▸ **Exercise aim**: Where does the word "delta" appear in the data? Copy every line that holds it.

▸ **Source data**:
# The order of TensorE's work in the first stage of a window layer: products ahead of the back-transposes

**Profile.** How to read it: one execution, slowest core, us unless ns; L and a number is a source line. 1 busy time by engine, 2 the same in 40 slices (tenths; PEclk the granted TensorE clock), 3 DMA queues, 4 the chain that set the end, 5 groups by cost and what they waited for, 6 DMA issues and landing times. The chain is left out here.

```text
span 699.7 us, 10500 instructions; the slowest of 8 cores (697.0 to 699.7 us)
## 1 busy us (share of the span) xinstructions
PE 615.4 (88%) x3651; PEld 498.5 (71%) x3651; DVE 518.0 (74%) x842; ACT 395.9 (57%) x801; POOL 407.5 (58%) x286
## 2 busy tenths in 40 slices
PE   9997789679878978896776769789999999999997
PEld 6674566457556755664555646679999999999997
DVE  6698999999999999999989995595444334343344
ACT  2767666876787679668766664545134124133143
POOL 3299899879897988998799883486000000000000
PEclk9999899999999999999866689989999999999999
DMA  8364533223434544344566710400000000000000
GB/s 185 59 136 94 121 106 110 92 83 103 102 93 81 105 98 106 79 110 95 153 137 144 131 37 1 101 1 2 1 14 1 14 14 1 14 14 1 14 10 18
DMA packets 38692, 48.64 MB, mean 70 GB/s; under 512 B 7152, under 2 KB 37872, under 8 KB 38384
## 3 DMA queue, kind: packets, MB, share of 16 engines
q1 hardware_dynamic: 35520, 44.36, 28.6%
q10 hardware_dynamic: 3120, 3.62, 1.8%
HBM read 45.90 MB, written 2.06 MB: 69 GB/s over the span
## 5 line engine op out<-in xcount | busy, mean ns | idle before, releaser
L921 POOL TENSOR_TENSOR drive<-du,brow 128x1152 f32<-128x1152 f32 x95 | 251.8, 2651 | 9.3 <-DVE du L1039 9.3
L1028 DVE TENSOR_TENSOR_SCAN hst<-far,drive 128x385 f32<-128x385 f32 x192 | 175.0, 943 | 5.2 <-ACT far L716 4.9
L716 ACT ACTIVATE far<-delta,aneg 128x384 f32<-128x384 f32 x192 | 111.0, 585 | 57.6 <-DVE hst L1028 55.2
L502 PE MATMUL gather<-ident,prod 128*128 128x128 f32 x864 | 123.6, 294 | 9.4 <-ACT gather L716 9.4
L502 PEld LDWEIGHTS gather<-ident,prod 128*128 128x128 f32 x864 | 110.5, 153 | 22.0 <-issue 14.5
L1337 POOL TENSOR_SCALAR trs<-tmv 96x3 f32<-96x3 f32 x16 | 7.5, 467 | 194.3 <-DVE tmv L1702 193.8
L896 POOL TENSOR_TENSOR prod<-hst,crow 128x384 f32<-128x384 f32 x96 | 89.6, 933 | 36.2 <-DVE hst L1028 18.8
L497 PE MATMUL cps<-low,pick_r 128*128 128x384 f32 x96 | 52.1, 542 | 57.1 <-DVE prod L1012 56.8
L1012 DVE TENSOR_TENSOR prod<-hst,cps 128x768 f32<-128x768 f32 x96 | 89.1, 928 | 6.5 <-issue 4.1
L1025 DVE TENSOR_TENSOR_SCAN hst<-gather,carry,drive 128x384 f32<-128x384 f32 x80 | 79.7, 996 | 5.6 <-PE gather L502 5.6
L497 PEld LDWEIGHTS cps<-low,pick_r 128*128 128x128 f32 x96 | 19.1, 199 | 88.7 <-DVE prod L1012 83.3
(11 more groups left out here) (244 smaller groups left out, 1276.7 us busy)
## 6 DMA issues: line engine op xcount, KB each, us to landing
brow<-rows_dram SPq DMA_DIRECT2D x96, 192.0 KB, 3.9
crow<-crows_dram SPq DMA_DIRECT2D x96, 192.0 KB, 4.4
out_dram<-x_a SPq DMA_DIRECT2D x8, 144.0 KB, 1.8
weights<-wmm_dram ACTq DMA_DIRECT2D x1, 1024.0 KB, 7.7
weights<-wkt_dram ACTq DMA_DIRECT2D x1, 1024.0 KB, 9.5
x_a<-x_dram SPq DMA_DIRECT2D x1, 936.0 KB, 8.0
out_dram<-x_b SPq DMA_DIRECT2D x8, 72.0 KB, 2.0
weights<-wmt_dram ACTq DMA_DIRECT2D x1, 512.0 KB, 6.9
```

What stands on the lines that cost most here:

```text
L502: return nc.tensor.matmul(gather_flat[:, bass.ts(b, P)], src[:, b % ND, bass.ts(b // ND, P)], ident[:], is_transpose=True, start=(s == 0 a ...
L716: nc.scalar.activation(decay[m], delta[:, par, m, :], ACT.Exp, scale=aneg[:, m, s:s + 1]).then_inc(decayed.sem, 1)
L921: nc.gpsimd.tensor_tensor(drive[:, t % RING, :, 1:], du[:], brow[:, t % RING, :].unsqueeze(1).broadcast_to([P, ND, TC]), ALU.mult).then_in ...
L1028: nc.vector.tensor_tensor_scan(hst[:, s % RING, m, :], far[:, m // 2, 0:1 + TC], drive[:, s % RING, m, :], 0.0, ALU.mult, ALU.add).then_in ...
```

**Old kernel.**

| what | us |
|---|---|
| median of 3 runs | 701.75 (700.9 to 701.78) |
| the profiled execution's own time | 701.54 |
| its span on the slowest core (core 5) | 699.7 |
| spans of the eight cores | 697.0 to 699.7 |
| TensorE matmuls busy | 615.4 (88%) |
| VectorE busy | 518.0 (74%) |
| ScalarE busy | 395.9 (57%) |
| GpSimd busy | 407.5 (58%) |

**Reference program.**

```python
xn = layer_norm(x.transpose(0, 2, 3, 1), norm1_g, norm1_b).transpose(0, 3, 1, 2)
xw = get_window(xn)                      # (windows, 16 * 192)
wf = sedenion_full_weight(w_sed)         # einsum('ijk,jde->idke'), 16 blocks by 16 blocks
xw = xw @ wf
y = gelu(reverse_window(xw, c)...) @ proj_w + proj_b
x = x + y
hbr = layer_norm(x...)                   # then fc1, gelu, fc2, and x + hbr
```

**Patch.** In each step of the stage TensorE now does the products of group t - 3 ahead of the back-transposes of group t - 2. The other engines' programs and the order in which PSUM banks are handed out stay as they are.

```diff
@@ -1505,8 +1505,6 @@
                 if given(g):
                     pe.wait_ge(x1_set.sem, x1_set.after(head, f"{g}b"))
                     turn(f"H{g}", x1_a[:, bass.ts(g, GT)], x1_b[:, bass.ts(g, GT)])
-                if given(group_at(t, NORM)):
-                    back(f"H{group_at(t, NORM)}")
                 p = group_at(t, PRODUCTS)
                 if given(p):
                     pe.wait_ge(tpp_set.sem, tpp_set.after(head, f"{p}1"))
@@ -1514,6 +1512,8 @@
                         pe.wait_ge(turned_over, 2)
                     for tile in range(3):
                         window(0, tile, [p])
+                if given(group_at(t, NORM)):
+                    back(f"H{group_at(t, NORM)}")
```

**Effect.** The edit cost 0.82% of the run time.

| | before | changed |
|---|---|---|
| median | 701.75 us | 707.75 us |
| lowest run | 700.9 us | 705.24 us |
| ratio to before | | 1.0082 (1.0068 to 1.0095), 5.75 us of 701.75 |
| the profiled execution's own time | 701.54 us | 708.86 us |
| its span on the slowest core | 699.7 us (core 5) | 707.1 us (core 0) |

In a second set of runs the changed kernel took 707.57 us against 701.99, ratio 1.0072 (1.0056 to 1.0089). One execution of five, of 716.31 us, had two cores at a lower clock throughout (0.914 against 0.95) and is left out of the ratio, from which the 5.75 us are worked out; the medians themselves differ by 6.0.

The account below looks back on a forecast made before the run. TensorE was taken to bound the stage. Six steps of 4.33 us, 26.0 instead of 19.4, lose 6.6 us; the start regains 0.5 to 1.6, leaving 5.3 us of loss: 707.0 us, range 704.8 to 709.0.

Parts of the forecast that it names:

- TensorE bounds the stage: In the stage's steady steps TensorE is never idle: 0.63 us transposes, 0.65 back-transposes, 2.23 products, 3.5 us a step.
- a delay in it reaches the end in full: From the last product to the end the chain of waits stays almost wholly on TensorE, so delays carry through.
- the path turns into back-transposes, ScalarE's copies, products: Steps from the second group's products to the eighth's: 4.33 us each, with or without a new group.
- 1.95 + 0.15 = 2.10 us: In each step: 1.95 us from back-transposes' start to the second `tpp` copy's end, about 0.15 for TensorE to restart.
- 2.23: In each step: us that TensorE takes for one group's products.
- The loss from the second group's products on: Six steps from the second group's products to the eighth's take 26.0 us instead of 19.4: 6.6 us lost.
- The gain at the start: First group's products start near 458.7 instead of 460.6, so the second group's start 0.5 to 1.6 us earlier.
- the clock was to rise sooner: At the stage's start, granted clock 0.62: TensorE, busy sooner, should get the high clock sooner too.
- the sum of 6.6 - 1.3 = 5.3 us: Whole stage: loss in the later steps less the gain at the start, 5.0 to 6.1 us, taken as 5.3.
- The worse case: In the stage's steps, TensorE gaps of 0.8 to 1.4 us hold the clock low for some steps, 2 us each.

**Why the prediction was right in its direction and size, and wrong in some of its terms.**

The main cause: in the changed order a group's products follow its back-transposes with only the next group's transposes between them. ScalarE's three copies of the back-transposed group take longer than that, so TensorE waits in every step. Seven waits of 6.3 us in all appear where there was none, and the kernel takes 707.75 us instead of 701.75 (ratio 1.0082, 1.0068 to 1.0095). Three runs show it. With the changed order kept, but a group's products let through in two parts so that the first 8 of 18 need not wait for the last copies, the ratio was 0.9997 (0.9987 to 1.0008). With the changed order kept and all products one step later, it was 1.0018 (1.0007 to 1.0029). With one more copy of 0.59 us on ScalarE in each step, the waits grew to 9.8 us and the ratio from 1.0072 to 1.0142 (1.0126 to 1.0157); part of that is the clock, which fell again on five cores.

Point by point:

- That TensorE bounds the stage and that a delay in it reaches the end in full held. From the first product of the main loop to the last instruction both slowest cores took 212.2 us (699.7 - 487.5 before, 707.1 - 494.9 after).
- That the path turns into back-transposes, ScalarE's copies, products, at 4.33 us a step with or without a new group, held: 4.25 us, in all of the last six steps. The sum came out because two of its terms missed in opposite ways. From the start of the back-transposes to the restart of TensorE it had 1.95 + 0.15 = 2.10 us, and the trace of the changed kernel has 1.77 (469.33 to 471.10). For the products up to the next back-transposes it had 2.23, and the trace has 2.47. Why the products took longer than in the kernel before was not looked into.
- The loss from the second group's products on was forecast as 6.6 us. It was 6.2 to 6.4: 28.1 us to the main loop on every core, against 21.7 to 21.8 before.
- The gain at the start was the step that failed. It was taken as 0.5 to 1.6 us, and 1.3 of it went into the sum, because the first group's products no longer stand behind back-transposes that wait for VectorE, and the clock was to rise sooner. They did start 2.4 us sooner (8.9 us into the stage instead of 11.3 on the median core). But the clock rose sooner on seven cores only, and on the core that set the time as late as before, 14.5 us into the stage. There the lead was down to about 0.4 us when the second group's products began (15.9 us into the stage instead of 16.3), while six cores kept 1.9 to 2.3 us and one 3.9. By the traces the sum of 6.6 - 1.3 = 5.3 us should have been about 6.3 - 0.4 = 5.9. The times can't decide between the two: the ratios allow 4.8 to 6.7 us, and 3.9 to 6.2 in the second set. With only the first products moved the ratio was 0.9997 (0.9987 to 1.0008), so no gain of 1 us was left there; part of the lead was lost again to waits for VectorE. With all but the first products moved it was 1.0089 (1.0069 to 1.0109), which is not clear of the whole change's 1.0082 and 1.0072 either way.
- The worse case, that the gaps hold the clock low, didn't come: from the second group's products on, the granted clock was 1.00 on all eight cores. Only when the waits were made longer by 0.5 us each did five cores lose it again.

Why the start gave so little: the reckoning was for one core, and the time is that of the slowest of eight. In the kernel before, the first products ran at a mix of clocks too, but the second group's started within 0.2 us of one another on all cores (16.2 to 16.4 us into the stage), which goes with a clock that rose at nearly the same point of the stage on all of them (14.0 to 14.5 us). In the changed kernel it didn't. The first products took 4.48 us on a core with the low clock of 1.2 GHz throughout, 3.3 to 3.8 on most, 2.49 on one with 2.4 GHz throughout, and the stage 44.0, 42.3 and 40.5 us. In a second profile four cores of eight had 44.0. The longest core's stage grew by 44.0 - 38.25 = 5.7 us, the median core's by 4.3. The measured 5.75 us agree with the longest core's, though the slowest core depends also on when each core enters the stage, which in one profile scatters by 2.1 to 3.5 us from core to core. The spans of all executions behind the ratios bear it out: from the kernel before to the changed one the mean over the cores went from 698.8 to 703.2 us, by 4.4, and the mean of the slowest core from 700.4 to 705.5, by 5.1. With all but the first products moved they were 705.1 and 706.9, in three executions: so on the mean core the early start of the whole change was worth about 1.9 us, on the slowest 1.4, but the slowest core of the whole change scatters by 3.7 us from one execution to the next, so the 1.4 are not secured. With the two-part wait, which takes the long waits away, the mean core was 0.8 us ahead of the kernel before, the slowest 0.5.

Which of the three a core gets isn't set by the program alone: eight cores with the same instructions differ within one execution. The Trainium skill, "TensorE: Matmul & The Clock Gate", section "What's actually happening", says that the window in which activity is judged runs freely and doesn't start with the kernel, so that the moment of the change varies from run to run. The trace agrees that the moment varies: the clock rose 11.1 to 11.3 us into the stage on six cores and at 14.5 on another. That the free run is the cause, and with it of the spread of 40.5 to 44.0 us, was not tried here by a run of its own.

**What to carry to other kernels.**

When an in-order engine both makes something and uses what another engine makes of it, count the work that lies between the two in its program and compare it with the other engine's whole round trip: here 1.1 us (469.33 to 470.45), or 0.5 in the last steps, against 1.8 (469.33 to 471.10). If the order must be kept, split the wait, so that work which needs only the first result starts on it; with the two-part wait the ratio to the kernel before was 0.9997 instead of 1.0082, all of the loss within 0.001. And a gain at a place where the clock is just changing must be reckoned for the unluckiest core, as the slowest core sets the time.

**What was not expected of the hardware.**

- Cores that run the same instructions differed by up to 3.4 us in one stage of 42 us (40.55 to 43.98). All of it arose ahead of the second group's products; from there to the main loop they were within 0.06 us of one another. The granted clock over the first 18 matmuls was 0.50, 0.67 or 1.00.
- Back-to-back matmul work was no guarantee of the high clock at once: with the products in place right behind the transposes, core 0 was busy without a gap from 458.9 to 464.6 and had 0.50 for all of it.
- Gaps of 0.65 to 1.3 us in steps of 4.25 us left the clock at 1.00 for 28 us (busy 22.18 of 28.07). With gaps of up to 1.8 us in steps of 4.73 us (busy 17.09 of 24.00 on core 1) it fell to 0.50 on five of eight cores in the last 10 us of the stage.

▸ **Answer area**:
L716 ACT ACTIVATE far<-delta,aneg 128x384 f32<-128x384 f32 x192 | 111.0, 585 | 57.6 <-DVE hst L1028 55.2
L716: nc.scalar.activation(decay[m], delta[:, par, m, :], ACT.Exp, scale=aneg[:, m, s:s + 1]).then_inc(decayed.sem, 1)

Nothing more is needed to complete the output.